TO DO
The expected output is a copy of every line in the records with the string "Chain".

EXTRACTED ENTRIES

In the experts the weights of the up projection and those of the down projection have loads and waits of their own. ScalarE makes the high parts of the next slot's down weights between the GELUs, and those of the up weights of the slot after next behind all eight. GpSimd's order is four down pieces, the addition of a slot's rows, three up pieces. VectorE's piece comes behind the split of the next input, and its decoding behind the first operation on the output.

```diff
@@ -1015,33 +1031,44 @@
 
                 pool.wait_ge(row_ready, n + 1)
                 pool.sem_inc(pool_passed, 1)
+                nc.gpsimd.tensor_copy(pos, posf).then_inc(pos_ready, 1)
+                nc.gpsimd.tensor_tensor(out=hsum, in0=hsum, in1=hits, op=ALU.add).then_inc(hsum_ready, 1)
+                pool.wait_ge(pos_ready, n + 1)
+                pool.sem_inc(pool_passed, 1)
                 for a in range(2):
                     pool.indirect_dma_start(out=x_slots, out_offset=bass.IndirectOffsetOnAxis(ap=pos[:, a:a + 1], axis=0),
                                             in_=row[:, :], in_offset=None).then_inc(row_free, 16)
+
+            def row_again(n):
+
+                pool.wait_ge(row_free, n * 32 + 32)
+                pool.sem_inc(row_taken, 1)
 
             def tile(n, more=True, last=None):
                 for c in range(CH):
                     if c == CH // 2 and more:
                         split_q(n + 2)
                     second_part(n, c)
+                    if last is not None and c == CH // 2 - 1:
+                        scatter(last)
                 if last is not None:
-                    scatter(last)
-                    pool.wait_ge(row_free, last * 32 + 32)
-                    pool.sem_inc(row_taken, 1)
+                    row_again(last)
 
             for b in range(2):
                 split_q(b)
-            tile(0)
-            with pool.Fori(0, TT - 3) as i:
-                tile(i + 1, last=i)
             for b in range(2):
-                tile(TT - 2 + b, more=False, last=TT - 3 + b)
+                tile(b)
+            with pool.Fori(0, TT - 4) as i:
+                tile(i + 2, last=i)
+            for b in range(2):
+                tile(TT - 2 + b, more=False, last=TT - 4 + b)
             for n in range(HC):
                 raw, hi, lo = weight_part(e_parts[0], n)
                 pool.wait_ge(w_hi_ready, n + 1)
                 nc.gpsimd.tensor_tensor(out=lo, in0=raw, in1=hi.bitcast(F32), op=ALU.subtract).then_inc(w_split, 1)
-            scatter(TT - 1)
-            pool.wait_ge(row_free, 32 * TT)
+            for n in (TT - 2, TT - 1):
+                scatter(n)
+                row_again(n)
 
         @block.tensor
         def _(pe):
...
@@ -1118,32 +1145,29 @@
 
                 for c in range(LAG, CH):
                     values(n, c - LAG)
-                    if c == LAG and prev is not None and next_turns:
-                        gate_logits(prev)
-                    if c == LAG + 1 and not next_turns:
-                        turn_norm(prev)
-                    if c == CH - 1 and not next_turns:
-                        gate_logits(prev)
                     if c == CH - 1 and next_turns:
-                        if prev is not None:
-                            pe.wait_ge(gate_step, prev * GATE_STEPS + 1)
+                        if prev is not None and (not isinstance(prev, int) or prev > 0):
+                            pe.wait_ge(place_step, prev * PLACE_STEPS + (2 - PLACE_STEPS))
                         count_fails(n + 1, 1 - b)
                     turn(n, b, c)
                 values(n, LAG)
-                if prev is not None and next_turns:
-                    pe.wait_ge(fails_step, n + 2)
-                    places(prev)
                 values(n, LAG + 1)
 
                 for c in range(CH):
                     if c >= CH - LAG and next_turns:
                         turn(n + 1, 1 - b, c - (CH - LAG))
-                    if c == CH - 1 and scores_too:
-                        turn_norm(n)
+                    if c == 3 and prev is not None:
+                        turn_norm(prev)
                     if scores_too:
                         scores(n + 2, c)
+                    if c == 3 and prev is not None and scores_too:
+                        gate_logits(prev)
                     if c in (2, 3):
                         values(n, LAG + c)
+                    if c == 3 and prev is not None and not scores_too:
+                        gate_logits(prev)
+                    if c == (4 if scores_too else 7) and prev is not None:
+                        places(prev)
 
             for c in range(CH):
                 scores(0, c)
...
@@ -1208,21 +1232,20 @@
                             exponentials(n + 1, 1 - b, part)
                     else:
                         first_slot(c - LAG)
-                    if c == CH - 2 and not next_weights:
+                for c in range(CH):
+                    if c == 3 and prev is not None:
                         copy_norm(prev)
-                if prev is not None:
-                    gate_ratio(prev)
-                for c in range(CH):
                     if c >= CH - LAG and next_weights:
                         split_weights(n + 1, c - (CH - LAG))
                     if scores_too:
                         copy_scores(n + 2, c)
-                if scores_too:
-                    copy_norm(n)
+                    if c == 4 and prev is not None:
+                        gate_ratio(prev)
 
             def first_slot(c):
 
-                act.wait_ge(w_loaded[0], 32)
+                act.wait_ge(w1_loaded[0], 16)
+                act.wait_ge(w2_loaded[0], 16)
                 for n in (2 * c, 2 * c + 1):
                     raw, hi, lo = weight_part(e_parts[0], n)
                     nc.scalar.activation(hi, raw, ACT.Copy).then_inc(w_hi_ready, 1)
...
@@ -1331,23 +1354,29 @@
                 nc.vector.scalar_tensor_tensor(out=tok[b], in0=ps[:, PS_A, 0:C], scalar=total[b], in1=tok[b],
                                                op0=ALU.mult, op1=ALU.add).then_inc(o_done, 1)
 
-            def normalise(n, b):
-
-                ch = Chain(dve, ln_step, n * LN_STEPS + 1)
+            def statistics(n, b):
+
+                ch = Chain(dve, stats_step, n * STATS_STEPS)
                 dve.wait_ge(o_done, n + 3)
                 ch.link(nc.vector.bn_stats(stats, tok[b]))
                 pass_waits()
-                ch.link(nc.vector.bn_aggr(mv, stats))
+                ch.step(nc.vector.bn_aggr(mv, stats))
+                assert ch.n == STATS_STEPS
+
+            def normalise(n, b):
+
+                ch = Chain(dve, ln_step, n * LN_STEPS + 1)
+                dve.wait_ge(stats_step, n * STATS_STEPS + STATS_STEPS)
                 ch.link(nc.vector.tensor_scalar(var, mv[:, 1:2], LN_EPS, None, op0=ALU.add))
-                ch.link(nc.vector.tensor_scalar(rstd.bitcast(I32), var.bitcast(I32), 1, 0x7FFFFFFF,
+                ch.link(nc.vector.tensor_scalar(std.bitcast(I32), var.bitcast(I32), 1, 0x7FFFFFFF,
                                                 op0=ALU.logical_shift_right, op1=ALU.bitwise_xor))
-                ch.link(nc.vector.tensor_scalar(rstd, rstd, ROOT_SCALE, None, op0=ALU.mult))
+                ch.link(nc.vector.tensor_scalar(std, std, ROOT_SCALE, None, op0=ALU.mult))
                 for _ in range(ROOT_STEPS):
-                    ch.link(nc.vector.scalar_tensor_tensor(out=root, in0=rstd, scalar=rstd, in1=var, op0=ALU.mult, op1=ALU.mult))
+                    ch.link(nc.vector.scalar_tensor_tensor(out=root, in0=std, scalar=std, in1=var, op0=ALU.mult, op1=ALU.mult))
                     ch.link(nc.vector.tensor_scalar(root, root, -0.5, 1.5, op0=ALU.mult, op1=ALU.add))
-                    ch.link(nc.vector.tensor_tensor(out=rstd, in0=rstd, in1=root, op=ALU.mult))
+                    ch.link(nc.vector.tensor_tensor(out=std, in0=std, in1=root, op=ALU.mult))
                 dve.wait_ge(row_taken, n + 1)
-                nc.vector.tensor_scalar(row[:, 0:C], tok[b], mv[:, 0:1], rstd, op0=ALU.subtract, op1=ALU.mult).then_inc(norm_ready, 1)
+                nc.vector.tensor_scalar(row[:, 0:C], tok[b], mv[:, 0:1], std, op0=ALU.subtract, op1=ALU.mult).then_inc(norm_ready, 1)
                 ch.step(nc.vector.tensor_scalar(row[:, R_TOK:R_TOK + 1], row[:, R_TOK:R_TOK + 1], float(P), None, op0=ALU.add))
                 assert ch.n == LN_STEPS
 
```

ANSWER TO THIS TASK
-                ch = Chain(dve, ln_step, n * LN_STEPS + 1)
+                ch = Chain(dve, stats_step, n * STATS_STEPS)
+                ch = Chain(dve, ln_step, n * LN_STEPS + 1)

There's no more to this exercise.